So when can a tx be considered unreversable ?

Never, look at formula #14 in http://188.138.57.93/tangle.pdf. Just like in Bitcoin there is always a chance of doublespending.

[patmast3r]

So when can a tx be considered unreversable ?

Never, look at formula #14 in http://188.138.57.93/tangle.pdf. Just like in Bitcoin there is always a chance of doublespending.

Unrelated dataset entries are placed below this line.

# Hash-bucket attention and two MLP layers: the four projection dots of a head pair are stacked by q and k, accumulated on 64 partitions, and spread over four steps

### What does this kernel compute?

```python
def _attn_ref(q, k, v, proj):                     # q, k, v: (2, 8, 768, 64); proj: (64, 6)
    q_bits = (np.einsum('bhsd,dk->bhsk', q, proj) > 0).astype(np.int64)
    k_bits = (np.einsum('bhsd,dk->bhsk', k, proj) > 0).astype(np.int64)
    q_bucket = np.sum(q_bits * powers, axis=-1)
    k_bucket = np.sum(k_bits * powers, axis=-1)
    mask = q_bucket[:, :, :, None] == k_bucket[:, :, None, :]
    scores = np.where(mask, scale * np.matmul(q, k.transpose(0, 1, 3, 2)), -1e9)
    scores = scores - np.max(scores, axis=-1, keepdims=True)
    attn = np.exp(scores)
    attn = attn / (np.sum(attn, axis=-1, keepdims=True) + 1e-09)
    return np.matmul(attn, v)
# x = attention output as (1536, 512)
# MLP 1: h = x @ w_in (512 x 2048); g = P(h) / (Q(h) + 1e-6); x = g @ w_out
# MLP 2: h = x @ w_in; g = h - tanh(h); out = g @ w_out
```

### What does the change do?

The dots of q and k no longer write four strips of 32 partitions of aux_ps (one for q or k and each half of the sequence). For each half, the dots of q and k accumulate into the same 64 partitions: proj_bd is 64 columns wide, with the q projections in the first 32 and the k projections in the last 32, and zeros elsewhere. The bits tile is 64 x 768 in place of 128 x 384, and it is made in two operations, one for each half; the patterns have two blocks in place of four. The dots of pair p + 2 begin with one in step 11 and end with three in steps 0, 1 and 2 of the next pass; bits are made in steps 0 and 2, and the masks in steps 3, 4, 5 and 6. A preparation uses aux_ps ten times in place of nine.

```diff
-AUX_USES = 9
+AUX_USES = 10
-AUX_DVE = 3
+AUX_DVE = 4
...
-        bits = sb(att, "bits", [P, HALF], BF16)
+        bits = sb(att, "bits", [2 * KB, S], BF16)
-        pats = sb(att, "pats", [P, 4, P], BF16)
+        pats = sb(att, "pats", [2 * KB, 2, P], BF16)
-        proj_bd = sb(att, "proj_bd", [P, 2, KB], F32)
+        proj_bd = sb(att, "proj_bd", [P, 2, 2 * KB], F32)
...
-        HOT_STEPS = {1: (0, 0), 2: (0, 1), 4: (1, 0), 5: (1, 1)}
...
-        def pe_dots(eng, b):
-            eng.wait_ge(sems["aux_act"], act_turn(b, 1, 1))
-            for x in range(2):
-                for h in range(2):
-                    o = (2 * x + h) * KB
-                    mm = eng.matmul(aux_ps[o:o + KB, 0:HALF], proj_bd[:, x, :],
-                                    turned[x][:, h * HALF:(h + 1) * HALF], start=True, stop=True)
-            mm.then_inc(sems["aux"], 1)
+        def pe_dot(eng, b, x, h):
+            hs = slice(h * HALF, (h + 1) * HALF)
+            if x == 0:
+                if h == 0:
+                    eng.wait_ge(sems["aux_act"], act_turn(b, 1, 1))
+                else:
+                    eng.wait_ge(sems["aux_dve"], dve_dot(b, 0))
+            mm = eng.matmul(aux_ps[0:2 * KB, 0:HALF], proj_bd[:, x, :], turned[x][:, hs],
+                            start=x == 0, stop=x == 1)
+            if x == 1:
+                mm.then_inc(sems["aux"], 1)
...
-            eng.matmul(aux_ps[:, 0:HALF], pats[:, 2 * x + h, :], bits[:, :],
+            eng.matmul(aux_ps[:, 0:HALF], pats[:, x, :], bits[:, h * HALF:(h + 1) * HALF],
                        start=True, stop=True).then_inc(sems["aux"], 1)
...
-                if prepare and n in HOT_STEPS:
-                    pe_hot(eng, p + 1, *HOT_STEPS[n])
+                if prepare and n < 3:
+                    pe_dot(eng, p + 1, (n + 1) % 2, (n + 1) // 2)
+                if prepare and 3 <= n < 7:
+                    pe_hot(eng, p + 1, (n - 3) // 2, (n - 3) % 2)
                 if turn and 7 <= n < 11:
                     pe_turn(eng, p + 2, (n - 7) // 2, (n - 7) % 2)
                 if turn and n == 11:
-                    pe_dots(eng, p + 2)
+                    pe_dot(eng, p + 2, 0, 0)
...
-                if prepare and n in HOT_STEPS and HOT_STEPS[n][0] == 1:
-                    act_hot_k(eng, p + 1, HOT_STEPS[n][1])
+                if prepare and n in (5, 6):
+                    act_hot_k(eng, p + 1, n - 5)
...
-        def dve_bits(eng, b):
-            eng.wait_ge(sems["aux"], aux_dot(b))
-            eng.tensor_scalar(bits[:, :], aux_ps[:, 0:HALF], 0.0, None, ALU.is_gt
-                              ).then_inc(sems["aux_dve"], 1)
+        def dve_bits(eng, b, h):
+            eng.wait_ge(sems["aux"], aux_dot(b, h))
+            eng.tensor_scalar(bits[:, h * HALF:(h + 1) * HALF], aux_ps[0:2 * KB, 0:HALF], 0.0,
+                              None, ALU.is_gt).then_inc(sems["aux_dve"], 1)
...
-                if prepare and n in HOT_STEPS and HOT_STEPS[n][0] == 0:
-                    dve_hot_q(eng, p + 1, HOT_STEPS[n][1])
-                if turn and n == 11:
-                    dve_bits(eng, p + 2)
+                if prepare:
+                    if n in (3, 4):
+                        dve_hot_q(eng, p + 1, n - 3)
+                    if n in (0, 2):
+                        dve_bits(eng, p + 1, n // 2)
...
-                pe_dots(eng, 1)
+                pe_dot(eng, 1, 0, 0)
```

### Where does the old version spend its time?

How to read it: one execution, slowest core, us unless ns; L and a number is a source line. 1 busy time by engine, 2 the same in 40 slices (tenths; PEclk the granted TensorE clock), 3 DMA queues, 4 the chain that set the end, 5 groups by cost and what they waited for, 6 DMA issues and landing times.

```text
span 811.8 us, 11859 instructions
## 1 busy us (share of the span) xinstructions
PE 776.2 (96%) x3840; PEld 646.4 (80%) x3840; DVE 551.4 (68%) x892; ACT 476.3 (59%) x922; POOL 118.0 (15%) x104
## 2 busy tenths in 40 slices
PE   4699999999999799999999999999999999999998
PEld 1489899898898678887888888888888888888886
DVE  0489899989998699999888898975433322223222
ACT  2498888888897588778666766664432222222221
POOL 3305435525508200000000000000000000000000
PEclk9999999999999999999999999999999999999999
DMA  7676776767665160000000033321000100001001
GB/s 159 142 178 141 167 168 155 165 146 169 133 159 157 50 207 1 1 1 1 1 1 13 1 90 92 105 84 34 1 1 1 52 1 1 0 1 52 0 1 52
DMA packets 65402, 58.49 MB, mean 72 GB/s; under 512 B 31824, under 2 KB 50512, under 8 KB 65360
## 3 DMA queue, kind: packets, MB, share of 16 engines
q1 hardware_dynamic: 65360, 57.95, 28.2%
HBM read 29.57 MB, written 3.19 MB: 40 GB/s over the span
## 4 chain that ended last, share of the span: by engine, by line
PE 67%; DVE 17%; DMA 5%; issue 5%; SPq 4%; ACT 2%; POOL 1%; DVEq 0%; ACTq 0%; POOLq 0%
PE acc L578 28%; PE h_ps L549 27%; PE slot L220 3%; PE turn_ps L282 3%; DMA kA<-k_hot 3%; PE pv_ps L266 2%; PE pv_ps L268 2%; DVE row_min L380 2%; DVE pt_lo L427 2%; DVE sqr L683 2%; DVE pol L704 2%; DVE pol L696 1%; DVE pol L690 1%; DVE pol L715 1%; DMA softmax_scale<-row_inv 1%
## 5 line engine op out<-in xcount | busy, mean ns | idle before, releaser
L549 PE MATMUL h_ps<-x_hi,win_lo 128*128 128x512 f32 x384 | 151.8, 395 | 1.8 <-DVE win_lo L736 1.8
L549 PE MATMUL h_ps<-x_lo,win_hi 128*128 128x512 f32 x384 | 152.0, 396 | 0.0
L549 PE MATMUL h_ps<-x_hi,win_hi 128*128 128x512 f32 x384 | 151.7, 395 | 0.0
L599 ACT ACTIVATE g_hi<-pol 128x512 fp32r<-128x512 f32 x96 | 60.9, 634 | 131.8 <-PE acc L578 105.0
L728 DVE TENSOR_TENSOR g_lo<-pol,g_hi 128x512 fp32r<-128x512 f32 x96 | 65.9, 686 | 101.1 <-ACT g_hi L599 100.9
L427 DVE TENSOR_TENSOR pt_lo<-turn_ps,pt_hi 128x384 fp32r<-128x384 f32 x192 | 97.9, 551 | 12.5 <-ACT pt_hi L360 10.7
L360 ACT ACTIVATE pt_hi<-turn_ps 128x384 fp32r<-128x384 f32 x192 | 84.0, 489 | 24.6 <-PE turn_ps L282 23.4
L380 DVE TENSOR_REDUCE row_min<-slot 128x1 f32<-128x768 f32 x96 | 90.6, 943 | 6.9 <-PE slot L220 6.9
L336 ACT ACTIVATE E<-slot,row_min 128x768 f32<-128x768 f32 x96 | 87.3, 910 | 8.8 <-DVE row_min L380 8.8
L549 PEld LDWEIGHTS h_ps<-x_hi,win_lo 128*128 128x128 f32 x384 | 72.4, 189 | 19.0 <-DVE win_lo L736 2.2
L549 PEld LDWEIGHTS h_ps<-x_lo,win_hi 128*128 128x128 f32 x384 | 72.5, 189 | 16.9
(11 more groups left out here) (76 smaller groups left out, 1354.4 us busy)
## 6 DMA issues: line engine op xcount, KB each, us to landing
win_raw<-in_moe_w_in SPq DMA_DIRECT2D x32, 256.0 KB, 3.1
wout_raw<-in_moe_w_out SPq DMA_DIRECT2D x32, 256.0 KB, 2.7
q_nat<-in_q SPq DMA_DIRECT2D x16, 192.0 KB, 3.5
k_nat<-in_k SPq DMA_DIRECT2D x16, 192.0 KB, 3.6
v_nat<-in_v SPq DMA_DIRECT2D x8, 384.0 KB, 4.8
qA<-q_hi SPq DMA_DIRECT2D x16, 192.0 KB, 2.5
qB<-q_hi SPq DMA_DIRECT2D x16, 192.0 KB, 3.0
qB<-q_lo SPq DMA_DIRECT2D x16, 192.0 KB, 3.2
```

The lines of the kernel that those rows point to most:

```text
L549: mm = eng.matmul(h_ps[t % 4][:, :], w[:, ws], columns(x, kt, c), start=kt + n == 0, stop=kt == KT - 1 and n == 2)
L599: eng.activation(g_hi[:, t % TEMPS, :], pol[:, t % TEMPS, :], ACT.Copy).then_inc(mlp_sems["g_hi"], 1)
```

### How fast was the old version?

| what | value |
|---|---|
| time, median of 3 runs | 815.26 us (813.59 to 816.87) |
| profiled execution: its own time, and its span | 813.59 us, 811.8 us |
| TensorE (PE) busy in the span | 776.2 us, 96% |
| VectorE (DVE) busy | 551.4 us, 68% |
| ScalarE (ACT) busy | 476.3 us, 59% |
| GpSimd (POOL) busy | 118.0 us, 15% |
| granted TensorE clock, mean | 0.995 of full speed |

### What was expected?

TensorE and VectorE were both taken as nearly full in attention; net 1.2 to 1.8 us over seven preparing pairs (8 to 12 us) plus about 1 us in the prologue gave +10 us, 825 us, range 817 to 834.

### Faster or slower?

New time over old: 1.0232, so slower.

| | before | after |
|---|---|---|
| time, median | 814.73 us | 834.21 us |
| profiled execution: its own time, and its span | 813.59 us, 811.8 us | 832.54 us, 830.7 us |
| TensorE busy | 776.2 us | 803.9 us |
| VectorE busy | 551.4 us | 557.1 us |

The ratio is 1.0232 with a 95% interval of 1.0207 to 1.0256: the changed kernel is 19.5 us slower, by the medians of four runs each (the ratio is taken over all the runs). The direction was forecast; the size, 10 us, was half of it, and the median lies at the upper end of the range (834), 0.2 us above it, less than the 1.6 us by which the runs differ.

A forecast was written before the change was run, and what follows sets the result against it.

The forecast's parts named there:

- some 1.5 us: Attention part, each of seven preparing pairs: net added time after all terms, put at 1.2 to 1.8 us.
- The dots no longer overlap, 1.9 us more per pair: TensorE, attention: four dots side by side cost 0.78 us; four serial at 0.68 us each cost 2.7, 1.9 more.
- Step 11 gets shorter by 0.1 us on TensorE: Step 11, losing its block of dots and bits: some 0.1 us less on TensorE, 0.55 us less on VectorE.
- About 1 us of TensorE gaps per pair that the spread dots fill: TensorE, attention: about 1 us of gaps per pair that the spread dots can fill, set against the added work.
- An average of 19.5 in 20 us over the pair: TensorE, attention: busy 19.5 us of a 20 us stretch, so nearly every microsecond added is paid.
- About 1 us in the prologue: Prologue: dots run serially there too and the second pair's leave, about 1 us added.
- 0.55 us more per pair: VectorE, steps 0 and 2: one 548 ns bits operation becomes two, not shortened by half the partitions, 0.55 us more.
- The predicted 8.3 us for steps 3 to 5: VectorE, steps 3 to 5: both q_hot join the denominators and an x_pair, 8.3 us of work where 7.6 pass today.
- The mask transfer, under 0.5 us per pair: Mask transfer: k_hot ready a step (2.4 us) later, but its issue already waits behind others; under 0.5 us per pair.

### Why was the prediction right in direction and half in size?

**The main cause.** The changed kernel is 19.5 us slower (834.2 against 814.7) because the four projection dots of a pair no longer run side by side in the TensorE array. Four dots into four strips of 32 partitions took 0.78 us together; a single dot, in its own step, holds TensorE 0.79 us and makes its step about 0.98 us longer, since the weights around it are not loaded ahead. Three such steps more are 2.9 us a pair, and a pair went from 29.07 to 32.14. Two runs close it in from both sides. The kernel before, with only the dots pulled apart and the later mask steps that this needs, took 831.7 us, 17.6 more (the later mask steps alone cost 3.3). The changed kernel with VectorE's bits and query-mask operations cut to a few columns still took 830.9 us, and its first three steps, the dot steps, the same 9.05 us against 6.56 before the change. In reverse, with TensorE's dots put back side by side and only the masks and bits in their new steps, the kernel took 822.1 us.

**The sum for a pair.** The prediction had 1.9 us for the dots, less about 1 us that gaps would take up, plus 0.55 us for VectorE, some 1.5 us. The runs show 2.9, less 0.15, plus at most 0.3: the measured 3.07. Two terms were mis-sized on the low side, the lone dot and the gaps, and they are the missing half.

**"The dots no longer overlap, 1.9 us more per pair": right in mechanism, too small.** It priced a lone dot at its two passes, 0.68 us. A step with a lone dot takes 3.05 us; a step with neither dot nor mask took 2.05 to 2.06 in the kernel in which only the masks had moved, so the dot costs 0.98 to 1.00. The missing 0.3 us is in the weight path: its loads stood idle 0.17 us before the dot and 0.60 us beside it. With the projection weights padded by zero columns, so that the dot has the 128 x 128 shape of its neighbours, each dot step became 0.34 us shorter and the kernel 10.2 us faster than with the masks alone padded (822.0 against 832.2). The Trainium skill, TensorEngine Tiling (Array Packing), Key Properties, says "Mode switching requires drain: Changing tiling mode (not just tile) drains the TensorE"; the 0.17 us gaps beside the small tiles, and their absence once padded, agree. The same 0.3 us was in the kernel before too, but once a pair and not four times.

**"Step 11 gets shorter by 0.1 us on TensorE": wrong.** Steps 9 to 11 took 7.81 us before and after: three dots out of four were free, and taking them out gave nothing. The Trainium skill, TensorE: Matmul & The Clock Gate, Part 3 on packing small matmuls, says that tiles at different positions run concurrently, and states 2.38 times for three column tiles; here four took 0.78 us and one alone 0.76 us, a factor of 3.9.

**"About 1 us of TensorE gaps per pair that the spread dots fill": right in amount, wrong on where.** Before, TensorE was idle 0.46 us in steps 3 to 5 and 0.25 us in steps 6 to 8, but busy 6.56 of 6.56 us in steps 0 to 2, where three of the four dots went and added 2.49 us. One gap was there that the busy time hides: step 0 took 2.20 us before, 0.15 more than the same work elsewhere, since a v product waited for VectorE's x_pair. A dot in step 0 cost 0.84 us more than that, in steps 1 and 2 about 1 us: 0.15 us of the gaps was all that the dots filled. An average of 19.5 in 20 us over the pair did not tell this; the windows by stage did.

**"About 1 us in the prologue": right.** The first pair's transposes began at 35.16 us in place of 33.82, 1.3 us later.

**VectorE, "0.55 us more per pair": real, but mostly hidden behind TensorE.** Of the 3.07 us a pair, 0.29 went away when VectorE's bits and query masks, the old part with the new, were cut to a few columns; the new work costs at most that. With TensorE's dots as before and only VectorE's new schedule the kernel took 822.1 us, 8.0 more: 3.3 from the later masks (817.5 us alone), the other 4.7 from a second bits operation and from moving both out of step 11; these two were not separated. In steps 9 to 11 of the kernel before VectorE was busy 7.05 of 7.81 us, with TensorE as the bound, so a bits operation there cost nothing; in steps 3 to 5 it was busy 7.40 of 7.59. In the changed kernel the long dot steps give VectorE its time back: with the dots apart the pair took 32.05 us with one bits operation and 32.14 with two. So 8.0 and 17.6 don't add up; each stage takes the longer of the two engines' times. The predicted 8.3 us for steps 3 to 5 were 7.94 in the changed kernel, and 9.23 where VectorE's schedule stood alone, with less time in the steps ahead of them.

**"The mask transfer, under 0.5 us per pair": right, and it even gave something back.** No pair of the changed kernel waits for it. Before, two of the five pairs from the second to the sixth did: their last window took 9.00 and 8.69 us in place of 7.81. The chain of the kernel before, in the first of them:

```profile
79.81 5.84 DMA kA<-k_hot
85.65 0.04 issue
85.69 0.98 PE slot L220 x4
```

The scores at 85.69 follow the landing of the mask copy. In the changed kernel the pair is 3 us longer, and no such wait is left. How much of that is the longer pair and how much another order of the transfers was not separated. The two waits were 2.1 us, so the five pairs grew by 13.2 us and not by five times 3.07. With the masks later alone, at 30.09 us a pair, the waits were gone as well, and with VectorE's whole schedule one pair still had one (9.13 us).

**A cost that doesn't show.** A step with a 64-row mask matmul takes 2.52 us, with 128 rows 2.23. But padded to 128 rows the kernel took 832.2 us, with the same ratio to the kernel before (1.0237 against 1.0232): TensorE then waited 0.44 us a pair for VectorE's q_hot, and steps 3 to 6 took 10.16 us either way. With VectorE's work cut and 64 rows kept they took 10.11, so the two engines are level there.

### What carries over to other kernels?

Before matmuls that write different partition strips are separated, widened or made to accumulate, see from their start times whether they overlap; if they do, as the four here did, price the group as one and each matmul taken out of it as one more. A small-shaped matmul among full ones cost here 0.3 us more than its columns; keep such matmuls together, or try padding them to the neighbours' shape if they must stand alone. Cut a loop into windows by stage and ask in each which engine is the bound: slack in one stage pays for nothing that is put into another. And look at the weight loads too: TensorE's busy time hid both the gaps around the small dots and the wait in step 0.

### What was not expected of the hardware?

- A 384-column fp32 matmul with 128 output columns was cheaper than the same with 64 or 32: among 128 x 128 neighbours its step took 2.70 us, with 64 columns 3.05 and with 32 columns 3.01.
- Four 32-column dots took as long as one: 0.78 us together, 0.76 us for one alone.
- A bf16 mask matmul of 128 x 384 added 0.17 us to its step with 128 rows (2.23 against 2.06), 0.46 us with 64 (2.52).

Not even when the weight cap is reached ? (The paper mentions the cap but I'm not sure it ever states if the cap will actually be applied)

[tonych]

Got it. But I still doubt it is secure. With roughly constant flow of transactions, we have roughly constant PoW generated on the legit branch.
In Bitcoin, we always have better, more power efficient ASICs. The miner who is first to install a new ASIC, obtains temporary advantage over other miners (assuming all other variables equal). A new ASIC basically redistributes the constant flow of wealth (25BTC/block) among miners, ordinary users don't care.
In Iota, I'm afraid, it'll be profitable to use ASICs against users. If minimal PoW per transaction is small enough then a small battery of ASICs might be enough to outPoW the whole legitimate network armed with CPU PoW.

Bitcoin has constant PoW during a week too, I don't see how constant PoW leads to an insecure state. Would anyone create ASICs for Bitcoin mining if there was no subsidy (25 BTC) nor transaction fees?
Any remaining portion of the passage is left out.